Doing well on Spell Talker. I’ve said many times I would make more $$$ if I wrote faster. That’s the paradigm of self-publishing: crank out books and wallpaper the internet. But I just can’t do it. As I sit around and let stories marinate in my subconscious, I always come up with hooks that, IMHO, make the product vastly better. There’s a lot of happy accidents in writing if you have the time to allow for accidents.
I had mentioned before how the character of Garm, in Hard Luck Hank, was originally a man. The name is even taken from my male Dwarf fighter I had in AD&D back in 1991ish.
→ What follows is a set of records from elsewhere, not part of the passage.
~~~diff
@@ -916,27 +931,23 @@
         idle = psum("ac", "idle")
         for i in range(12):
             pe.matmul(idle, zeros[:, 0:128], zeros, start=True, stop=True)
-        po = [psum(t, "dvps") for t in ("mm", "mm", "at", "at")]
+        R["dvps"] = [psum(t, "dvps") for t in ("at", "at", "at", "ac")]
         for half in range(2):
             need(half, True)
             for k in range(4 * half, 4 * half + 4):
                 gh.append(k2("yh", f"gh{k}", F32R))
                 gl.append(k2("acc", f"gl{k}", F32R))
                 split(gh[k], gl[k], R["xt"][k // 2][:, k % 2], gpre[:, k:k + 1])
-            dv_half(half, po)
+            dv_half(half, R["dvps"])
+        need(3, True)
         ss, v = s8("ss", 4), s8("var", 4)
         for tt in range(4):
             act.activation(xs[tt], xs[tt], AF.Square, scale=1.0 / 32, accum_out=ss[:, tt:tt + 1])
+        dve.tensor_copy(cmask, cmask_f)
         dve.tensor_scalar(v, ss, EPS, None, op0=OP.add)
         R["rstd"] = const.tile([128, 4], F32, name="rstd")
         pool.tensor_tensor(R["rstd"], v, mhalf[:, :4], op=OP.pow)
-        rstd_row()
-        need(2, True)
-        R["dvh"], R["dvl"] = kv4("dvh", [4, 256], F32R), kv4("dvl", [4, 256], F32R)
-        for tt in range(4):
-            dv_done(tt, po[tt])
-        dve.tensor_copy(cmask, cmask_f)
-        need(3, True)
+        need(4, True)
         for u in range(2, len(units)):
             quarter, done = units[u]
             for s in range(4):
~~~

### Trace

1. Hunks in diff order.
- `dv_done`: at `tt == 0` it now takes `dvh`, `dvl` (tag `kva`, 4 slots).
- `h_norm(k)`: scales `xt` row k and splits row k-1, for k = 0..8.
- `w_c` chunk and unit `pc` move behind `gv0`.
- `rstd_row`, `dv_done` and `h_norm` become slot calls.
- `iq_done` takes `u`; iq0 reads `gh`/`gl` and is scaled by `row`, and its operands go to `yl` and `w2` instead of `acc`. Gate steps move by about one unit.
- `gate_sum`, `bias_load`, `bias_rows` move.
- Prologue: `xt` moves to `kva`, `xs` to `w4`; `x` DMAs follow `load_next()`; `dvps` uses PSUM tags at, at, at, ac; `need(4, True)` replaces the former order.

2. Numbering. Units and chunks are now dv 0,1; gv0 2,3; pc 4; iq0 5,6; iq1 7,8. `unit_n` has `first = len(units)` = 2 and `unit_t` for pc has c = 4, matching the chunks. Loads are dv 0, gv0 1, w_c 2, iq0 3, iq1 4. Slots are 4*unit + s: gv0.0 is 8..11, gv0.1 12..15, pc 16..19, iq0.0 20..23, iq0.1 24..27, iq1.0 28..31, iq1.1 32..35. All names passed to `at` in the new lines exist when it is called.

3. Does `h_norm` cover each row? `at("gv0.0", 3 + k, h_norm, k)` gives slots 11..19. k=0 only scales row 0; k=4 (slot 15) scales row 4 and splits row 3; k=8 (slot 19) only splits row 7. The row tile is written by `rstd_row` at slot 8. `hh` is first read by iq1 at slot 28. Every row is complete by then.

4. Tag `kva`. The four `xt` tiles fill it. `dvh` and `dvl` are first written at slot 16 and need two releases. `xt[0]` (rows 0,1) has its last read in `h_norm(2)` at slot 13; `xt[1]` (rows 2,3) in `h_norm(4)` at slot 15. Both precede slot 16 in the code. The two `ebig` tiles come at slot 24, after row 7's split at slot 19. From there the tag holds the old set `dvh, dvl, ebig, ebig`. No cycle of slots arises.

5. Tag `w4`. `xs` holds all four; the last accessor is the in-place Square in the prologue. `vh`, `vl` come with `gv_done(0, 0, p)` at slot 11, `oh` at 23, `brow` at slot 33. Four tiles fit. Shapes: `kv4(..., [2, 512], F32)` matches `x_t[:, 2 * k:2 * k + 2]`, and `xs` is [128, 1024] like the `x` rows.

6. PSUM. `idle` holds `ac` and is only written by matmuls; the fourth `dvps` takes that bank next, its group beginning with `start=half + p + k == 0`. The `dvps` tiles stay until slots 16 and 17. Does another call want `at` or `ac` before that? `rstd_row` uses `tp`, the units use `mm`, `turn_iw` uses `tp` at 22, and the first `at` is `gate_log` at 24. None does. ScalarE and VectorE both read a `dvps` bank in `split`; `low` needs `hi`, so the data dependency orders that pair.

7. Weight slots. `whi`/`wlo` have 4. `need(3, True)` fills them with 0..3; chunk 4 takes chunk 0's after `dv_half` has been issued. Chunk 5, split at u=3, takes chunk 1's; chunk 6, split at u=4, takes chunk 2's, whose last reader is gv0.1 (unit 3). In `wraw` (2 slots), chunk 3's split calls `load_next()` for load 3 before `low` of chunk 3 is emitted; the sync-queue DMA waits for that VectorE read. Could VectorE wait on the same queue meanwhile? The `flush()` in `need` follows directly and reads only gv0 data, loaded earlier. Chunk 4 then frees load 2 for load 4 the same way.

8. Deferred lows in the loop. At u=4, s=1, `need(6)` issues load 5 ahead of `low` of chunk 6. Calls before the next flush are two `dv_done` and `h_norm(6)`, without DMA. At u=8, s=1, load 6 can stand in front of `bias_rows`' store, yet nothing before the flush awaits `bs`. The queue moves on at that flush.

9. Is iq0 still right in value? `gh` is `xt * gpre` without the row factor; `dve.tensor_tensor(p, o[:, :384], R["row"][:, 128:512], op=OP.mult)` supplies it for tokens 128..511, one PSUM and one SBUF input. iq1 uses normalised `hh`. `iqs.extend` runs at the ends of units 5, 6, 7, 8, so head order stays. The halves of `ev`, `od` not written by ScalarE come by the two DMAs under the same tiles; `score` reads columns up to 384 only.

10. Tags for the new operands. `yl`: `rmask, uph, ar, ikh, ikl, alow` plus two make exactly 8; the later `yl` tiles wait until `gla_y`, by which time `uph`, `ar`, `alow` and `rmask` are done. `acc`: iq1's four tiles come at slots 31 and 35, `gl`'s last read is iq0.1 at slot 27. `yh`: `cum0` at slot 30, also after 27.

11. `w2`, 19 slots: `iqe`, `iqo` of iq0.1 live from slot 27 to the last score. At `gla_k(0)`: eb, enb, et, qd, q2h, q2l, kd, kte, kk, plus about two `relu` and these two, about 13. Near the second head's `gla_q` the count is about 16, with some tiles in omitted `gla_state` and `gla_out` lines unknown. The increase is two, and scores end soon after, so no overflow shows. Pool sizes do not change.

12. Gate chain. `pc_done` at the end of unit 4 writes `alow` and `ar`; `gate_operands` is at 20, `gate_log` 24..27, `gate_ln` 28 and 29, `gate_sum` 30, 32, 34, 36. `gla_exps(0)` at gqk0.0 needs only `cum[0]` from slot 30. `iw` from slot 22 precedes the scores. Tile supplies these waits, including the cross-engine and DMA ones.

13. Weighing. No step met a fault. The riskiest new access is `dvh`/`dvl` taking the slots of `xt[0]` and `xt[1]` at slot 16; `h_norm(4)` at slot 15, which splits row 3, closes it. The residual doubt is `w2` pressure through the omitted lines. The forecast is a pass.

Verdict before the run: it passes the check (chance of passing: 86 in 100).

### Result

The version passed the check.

And I was walking around trying to make sense of my hand-scrawled notes and I came up with making Garm a woman. Which opened up so many more possibilities instead of just having 50 guys stand around scratching themselves, talking about thugs.
I’ve just had some happy accidents on Spell Talker and it makes me appreciate the slowness of my pace. I remember reading or watching J.K.Rowling talking about Harry Potter. And she was saying how the first book is her favorite by far. Because there was no time table. She could make it happen organically and didn’t have to answer to fans, publishers, editors, and then an entire movie studio and all the actors and production staff and such. I’m also not sure how this happened, but I somehow saw a rough feedback from Rowling->Editors->Rowling. She got her pages back. Maybe it was some passive aggressive slam by the people making the documentary? I can’t remember. But her pages were saturated with red ink. The editors had chopped it to hell. Which is what happens when writers write. It’s kind of like what they say about representing yourself in court or a doctor evaluating him/herself: don’t do it. Even if you know grammar up/down and back, you’re in the weeds and can’t see it.
Anyway, this is me just giving an update and procrastinating and trying to justify my procrastination.